The co-conspirators, according to USAO, targeted multiple victims and laundered and/or attempted to launder funds fraudulently obtained, and attempted to be fraudulently obtained, through bank cyber-heists, business email compromise (BEC) frauds, and other fraud schemes.


The intended victims of the conspiracy were said to include a foreign financial institution (which was a bank in Malta), the victim’s law firm (located in New York State), and two companies located in the United Kingdom.


Mr Abass was said to have known that “these fraudulent schemes included bank cyber-heists, BEC schemes, and other fraud schemes.”


A top Nigerian police officer, Abba Kyari, was later indicted over his roles in facilitating the crime. But a federal court in Abuja, recently dismissed the Nigerian government’s extradition request for Mr Kyari.


The judge, Emeka Nwite, said Nigeria’s Attorney-General, Abubakar Malami, was responsible for the failure of the case by instituting the extradition proceedings despite the pending criminal case against Mr Kyari in Nigeria.


Mr Kyari and three other police officers are being tried on charges bordering on cocaine trafficking.

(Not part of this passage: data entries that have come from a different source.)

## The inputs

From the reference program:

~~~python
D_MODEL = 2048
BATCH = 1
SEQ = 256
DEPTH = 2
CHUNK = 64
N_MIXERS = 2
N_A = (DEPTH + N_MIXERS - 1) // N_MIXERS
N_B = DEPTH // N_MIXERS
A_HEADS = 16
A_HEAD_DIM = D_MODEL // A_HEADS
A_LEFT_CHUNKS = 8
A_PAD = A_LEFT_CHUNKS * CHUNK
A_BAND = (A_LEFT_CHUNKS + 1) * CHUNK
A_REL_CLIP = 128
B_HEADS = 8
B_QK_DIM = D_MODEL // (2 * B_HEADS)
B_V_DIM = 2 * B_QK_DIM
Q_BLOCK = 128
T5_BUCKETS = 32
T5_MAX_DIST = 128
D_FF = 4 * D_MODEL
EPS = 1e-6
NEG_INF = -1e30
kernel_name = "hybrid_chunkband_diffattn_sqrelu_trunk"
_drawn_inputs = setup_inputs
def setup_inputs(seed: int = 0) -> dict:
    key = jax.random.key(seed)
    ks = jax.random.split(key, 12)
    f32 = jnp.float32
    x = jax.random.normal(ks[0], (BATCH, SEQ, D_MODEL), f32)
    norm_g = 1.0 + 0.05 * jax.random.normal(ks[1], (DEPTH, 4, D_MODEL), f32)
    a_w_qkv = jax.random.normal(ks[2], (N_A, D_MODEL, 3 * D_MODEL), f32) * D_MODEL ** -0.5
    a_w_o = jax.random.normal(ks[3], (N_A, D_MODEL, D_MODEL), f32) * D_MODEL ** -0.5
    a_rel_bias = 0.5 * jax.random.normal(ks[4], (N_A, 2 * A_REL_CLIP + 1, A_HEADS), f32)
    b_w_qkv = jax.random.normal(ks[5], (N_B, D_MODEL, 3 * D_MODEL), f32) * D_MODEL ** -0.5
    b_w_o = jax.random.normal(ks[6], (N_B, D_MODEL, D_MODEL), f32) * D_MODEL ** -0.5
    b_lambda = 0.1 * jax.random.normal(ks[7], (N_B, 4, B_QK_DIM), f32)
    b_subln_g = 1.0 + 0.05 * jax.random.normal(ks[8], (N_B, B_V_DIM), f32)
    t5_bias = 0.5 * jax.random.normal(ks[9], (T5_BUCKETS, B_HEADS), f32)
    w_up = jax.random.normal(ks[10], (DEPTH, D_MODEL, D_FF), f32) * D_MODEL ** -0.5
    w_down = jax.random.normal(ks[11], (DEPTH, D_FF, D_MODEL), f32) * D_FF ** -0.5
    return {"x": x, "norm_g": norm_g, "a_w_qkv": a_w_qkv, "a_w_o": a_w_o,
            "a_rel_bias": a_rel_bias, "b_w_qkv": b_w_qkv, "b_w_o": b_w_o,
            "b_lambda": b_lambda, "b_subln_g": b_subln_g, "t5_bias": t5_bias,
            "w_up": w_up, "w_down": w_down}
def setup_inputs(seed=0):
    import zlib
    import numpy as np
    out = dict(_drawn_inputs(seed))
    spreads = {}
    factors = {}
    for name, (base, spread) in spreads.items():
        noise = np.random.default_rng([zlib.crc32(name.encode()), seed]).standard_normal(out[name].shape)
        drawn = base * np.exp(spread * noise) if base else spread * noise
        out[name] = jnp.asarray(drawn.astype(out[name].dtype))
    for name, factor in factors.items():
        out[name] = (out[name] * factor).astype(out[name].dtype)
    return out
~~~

The foreign financial institution (a bank in Malta) was an intended victim of a cyber-heist, while the other victims identified above were victims of BEC schemes.


In some BEC schemes involving victim companies in the United Kingdom, Mr Abass was said to have with one co-conspirator on May 12, 2019, how they anticipated fraudulent payments of approximately £6 million per week.


“Once a victim deposited funds into a bank account, the defendant would coordinate with other co-conspirators to obtain or move the funds, and then to further launder the funds,” the U.S. government said.


In addition to admitting defendant’s involvement in the schemes intending to defraud the victims listed above, Mr Abass was also said to have admitted involvement in a scheme to defraud a victim company in Qatar that was building an international school (the Qatari Victim Company) and the owner of that company.


He was also said to have in December 2019, begun conspiring with a co-conspirator to defraud the owner of the Qatari company “who was seeking a lender to invest $15,000,000 in a project to build an international school”.


Mr Abass’ alleged co-conspirator was said to have already defrauded the victim of funds at the time that the defendant joined the scheme.


“Beginning on or around December 11, 2019, the defendant began to communicate with the Victim Businessperson, fraudulently using the name Malik,” it was stated.


As Malik, the prosecution said further, Huspuppi falsely told the victim that he would open a bank account in the United States where the $15,000,000 loan could initially be deposited.


“In truth, defendant and Coconspirator A did not intend to assist the Victim Businessperson in securing a loan; they were defrauding the Victim Businessperson,” the prosecution alleged.